This paper focuses on the physical and social environmental factors affecting property crime, which belongs to the category of environmental criminology. A combination of factor regression and factor interaction was proposed to explore the drivers on the spatial heterogeneity of property crime, based on property crime records data and some socioeconomic data, including house price, population density, shop density, bus stops, entertainment, hotels, police stations, and other environmental data, such as road and night lighting. We took the main urban area of Lanzhou, China, as a case to analyze the results. The main conclusions were as follows.
(1)
The distribution pattern of property crime cases in the main urban area of Lanzhou was not non-random; it had spatial heterogeneity, more specifically, spatial agglomeration. Half of the crime cases were concentrated in 4.33% of the area, and even up to 72.22% of crime cases were highly concentrated in 8.60% of the study area. Shop density, hotel density, entertainment density and house price were the four most powerful drivers of the spatial distribution of property crimes in the main urban area of Lanzhou, and the regions with high values of these four factors seemed more attractive to property crime. The attractive targets, which are from the concentration of wealth and the lack of capable guardianship, contribute to the offenders’ access to suitable, insufficiently guarded targets, whose spatial heterogeneity leads to the spatial distribution of property crime;
(2)
The distance to police stations, distance to main roads, and distance to bus stops had a weakly negative effect on property crime. The light intensity in the study area had a positive effect on crime committed. The relationship between the light intensity and crime has different correlation explanations in temporal projection and spatial projection. Factors that inhibit human activity, such as severe cold, will reduce the correlation coefficient between the night light intensity and the crime. We can make a prediction that the correlation coefficient between the night light intensity and the crime of cities in the cold zone should be lower than that in the temperate zone or the tropics;
(3)
There was a normal distribution curve between the number of property crimes and the PE ratio of the community.
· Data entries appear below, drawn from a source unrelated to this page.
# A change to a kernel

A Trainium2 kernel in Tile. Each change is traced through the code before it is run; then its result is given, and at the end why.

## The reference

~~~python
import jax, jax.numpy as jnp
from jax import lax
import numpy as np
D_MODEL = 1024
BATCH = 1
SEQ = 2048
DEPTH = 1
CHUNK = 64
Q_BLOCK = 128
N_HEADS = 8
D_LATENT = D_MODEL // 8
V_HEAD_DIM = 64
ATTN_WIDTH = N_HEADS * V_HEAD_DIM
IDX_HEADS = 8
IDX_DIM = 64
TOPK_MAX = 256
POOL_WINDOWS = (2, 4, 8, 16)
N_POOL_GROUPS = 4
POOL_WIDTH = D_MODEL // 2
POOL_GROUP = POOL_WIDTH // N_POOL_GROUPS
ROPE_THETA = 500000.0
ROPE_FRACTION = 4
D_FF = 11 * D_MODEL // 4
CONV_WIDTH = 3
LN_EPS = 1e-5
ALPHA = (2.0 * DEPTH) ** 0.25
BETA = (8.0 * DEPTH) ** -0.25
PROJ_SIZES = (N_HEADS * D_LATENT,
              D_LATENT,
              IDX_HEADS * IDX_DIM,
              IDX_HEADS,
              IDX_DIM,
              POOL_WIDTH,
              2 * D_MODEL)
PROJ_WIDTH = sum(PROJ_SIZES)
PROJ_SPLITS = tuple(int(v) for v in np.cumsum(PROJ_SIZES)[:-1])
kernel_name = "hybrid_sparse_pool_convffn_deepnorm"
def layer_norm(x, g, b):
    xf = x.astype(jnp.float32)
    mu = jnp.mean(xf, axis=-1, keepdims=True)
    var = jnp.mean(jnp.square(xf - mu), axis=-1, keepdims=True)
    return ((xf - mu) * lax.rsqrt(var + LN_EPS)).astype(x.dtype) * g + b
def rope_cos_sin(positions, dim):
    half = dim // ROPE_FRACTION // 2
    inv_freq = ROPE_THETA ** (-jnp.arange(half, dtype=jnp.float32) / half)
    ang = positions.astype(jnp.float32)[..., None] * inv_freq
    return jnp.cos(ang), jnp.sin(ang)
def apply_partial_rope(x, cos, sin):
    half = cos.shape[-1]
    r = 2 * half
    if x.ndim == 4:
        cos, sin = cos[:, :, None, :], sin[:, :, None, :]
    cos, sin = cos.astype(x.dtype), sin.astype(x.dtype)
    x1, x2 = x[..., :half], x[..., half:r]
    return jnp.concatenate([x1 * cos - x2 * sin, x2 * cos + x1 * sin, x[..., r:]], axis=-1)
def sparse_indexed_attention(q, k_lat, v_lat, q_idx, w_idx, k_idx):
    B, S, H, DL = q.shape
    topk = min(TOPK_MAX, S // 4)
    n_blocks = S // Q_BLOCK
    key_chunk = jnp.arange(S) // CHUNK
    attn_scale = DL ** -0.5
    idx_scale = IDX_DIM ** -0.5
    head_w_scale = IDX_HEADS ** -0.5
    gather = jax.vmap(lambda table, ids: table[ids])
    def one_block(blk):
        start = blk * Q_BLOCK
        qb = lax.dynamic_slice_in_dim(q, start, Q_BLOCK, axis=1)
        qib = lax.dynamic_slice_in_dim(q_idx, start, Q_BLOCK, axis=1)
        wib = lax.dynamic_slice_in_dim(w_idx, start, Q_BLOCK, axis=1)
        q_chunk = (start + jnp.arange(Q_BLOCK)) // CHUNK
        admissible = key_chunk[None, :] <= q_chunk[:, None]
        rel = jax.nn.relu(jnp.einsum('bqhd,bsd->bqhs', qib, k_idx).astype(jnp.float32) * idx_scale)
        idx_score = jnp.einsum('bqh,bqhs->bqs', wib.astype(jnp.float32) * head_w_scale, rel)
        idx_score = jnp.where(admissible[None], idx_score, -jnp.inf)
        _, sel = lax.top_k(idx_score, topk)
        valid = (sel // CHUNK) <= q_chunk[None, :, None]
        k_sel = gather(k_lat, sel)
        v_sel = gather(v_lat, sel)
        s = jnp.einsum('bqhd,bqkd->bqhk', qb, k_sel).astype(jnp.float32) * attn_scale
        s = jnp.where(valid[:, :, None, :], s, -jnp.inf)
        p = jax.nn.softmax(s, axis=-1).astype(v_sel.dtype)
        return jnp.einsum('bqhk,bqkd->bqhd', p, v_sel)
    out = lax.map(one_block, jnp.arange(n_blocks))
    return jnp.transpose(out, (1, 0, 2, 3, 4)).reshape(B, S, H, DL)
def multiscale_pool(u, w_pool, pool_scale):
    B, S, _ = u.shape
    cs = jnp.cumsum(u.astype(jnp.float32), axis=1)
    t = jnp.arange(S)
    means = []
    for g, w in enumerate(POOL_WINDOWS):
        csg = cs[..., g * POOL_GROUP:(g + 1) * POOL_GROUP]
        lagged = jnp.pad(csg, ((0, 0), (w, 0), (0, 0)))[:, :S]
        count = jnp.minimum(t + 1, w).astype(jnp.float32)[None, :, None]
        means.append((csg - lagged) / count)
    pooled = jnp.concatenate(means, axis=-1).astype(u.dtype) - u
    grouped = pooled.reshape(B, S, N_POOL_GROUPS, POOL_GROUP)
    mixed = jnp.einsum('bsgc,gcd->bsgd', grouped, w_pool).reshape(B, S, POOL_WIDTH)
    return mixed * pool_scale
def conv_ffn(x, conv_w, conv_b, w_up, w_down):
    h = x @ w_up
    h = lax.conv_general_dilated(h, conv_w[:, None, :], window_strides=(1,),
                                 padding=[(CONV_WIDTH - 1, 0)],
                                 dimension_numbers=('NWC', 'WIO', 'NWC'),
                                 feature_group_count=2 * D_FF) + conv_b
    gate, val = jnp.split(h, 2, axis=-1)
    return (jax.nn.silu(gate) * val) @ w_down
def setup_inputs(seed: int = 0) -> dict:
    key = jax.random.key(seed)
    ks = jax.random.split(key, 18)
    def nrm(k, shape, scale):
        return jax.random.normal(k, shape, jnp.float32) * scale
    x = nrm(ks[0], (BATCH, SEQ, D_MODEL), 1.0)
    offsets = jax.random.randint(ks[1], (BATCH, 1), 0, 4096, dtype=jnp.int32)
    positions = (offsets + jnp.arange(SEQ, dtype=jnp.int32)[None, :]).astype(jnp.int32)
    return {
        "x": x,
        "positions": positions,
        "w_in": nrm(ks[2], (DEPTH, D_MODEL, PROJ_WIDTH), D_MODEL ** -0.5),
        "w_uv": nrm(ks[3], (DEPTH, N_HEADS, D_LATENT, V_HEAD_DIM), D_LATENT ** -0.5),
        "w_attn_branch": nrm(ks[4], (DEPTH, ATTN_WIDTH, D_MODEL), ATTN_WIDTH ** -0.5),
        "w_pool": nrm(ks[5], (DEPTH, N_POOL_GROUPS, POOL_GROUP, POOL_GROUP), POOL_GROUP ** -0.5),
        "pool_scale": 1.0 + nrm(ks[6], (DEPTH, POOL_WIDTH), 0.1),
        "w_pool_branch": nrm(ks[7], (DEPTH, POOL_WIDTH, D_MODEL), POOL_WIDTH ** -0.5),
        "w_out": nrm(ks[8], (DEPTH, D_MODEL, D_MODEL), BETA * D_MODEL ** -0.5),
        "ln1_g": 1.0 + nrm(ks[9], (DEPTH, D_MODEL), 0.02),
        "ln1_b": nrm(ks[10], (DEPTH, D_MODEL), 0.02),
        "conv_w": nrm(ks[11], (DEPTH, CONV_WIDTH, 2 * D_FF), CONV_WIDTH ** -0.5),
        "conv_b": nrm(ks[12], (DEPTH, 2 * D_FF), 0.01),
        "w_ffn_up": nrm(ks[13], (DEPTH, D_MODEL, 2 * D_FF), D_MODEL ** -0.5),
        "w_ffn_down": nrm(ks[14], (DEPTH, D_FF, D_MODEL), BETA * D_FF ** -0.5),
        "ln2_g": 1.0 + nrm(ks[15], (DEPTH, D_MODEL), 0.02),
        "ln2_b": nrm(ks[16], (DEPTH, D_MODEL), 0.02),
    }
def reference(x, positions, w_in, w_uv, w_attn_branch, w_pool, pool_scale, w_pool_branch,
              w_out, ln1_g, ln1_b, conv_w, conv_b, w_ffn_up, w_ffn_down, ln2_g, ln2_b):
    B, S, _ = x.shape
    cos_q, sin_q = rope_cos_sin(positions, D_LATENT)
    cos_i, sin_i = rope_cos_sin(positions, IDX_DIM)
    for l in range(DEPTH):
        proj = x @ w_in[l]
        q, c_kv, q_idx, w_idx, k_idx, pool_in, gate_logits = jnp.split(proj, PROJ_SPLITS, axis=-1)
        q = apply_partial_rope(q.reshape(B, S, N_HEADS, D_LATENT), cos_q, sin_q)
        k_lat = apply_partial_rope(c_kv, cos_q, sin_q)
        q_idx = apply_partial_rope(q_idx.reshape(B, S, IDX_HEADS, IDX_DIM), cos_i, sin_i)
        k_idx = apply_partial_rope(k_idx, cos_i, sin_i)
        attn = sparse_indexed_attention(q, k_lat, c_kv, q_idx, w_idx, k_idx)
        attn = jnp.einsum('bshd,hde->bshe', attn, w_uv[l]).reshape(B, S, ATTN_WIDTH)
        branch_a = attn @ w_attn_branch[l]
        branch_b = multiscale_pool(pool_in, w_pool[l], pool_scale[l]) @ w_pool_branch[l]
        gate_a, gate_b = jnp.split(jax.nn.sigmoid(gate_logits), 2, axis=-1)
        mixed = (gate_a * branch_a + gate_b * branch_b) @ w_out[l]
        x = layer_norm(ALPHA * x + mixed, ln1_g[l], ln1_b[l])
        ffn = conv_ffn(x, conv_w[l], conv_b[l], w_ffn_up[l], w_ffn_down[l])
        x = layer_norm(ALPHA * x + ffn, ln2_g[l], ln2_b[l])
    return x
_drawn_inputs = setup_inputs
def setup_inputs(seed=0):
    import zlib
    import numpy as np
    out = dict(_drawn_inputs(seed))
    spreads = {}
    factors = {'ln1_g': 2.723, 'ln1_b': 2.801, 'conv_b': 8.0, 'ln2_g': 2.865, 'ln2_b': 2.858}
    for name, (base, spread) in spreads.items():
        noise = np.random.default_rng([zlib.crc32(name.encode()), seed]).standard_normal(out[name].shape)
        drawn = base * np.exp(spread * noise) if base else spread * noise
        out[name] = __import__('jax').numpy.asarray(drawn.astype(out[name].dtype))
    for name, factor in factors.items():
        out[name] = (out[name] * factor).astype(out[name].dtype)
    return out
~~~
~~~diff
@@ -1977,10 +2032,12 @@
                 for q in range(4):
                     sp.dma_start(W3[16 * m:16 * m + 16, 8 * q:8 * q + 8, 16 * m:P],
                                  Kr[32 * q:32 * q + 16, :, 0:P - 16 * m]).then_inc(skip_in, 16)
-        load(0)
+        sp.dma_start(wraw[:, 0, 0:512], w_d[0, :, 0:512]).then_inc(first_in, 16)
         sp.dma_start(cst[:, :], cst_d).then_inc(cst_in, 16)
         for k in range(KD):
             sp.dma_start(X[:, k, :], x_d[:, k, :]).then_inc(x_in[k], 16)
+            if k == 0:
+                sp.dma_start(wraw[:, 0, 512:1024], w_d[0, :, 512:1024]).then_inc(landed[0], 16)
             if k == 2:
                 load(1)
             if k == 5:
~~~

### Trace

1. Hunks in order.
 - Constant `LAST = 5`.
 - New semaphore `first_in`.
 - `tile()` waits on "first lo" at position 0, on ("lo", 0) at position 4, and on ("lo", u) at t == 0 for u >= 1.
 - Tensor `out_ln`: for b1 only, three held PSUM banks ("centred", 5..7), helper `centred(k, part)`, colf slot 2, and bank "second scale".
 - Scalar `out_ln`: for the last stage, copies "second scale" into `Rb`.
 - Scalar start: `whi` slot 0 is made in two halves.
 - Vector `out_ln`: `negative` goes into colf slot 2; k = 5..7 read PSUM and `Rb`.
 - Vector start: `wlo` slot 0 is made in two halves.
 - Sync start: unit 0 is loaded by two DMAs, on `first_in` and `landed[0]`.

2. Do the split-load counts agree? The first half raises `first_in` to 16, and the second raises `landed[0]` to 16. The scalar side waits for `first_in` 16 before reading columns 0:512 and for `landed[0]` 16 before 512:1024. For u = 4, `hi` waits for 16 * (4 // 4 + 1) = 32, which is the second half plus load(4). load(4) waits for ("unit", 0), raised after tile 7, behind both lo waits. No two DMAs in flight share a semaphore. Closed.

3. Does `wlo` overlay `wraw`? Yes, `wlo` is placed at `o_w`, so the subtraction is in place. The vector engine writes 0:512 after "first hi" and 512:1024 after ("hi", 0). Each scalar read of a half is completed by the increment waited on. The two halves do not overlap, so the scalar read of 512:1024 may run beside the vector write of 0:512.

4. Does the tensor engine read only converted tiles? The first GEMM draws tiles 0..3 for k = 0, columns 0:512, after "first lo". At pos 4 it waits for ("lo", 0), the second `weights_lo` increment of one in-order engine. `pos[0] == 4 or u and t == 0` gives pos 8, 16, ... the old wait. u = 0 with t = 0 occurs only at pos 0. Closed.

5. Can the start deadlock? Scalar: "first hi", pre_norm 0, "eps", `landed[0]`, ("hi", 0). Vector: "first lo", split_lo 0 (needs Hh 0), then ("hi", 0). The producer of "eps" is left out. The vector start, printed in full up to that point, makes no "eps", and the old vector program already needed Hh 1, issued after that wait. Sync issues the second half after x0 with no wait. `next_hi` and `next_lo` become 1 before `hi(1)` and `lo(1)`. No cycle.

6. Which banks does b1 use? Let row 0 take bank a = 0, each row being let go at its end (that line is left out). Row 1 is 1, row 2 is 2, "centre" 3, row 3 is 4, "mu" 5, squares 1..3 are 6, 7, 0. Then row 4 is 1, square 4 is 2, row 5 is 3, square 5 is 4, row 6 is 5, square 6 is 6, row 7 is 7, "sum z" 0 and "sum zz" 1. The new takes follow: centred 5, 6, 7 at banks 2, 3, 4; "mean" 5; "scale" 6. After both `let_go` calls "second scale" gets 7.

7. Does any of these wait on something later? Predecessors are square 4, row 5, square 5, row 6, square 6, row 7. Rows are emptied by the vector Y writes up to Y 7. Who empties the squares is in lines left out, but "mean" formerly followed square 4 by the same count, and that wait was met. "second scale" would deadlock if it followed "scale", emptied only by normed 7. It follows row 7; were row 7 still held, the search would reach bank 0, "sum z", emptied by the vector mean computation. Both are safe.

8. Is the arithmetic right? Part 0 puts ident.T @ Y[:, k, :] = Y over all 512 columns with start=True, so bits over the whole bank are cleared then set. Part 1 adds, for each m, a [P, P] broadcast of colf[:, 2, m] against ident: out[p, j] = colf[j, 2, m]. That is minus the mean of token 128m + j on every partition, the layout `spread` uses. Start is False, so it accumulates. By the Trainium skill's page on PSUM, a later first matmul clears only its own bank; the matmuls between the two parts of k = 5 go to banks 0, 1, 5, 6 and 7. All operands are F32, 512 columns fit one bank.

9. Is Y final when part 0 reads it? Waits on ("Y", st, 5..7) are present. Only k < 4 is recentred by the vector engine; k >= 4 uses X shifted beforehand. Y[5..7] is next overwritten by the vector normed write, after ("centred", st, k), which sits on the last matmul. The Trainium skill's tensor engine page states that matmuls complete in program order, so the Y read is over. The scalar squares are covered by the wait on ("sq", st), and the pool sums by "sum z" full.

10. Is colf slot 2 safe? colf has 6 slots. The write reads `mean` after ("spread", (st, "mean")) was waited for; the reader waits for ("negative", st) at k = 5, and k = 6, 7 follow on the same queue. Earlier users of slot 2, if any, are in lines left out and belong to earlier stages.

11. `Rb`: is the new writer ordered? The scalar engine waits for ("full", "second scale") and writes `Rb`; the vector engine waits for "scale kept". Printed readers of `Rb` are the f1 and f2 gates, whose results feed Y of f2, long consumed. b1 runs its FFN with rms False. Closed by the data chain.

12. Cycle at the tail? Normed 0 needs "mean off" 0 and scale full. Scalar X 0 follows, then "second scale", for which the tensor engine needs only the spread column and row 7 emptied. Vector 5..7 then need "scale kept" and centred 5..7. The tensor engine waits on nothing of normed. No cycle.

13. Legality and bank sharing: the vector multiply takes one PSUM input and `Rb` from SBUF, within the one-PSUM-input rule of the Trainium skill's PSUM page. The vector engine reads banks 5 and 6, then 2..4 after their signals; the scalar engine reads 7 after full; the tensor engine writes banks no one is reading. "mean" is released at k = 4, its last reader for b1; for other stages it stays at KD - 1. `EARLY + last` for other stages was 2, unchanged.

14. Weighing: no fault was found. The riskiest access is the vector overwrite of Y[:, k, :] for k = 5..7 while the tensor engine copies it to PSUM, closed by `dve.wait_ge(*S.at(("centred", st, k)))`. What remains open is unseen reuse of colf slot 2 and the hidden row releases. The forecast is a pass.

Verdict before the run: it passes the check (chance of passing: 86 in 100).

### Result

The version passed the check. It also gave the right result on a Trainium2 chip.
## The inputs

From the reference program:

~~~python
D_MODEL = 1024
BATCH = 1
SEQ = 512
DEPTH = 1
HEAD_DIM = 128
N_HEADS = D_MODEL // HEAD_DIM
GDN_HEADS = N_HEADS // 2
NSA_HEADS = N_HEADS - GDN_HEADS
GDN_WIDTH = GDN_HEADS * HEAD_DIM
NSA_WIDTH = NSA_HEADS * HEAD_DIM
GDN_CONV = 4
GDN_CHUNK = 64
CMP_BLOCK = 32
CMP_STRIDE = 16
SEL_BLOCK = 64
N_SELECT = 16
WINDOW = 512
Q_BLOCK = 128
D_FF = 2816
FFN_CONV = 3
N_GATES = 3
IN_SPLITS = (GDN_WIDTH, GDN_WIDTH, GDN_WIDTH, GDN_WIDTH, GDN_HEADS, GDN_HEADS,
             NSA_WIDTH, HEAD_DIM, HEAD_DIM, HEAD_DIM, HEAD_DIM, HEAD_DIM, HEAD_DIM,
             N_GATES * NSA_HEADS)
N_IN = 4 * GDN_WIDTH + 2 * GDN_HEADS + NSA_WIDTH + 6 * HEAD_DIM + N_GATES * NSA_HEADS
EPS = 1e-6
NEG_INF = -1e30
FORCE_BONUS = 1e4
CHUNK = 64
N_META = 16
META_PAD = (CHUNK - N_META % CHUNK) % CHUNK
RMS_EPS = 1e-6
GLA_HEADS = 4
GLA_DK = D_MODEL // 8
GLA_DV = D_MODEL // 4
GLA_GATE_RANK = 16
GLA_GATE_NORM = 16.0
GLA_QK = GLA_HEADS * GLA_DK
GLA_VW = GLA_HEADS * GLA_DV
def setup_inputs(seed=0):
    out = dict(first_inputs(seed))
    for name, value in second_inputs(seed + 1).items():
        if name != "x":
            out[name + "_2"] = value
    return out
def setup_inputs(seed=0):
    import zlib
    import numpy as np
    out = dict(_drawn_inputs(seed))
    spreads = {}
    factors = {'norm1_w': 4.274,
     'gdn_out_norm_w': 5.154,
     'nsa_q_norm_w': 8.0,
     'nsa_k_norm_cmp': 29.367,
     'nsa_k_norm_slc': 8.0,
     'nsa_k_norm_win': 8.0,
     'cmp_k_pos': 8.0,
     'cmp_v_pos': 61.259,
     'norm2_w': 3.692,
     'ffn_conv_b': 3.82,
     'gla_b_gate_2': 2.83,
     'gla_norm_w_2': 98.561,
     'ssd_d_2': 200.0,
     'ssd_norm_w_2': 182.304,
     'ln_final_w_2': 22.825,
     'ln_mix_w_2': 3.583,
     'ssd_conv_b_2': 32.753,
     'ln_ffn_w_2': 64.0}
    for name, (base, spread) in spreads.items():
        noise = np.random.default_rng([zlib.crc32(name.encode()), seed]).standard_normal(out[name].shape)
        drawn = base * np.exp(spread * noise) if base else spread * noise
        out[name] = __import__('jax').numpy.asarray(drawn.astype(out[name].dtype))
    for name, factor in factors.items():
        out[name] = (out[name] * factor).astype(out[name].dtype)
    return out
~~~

With the increase of PE ratio, the number of property crimes first increased and then decreased, and the peak PE ratio was 5.25. Gated communities were designed with stronger guardianship, which effectively deterred the potential offenders and reduced property crime. For property offenders, they were less likely to choose areas with stronger guardianship;
(4)
The results of the factor interaction indicated that multiple environmental factors might not work in an independent manner; factor interactions showed a two-factor enhancement, and the explanatory power of the factor interaction for property crime was much greater than any single factor. As an important catalyst, shop density had the strongest interaction with other factors. The shop density gradient influenced the degree of interpretation of spatial heterogeneity of property crime. With the continuous increase of shop density, the solution of model factors tended to be unstable, and the fitting accuracy of various factors to crime was improved. Even so, the maximum R2 among the regression functions was only 0.6492, that is, the crime action is a process formed by multiple microscopic roles of people and the environment. For its inherent complexity, it is difficult to simulate or predict the crime event location with high precision.
This paper studied the environmental criminogenic contexts and exemplified environmental inducement for criminal action. However, limitations are evident. The statistical results in this study come from geographic information databases and urban property crime records. A criminogenic context is, itself, not sufficient for choosing crime. Socioeconomic and law enforcement variables, such as transience of the population, racial and ethnic makeup, composition by age and gender, educational levels, family structures, as well as strength (personnel and other resources) and the aggressiveness of a jurisdiction’s law enforcement agencies, should be taken into account, and through a combination of criminal investigation to further identify the causes of the results. The analysis of the inhabitant’s perception of insecurity could also be integrated into the analysis and compared with other geographical areas trying to understand possible similarities, recurrences or differences, providing a cross-reading interpretation of the results. In particular, it is necessary to clarify the coupling mechanism of criminology theory reflected by factor interaction. In addition, the analysis of the crime rate instead of crime density as a dependent variable is also worth exploring. Finally, the model used can be further improved. The Poisson regression is widely used for describing the frequency of random events, which is in line with the characteristics of crime occurrence. In future work, we will consider introducing Poisson regression to analyze crime cases and compare with existing results to better understand the mechanisms and factors influencing crime occurrence.

Author Contributions

Conceptualization, Lijian Sun and Guozhuang Zhang; Formal analysis, Guozhuang Zhang and Li Sun; Investigation, Guozhuang Zhang and Dan Zhao; Methodology, Lijian Sun, Guozhuang Zhang and Dan Zhao; Validation, Ling Ji and Haiyan Gu; Writing—original draft, Lijian Sun and Guozhuang Zhang; Writing—review & editing, Lijian Sun, Guozhuang Zhang, Dan Zhao and Xia Li. All authors have read and agreed to the published version of the manuscript.

Funding

This study was supported by the Fundamental Research Funds for Central Public-Interest Scientific Institution, China (No. AR2123), and in part by the Beijing Natural Science Foundation (No. 9212001).

Institutional Review Board Statement

Not applicable.

Informed Consent Statement

Not applicable.

Data Availability Statement

Some data used during the study are confidential and may only be provided with restrictions.

Acknowledgments

We appreciate Leyi Zhang from the School of Earth Science and Resources at Chang’an University for his help.

Conflicts of Interest

The authors declare no conflict of interest.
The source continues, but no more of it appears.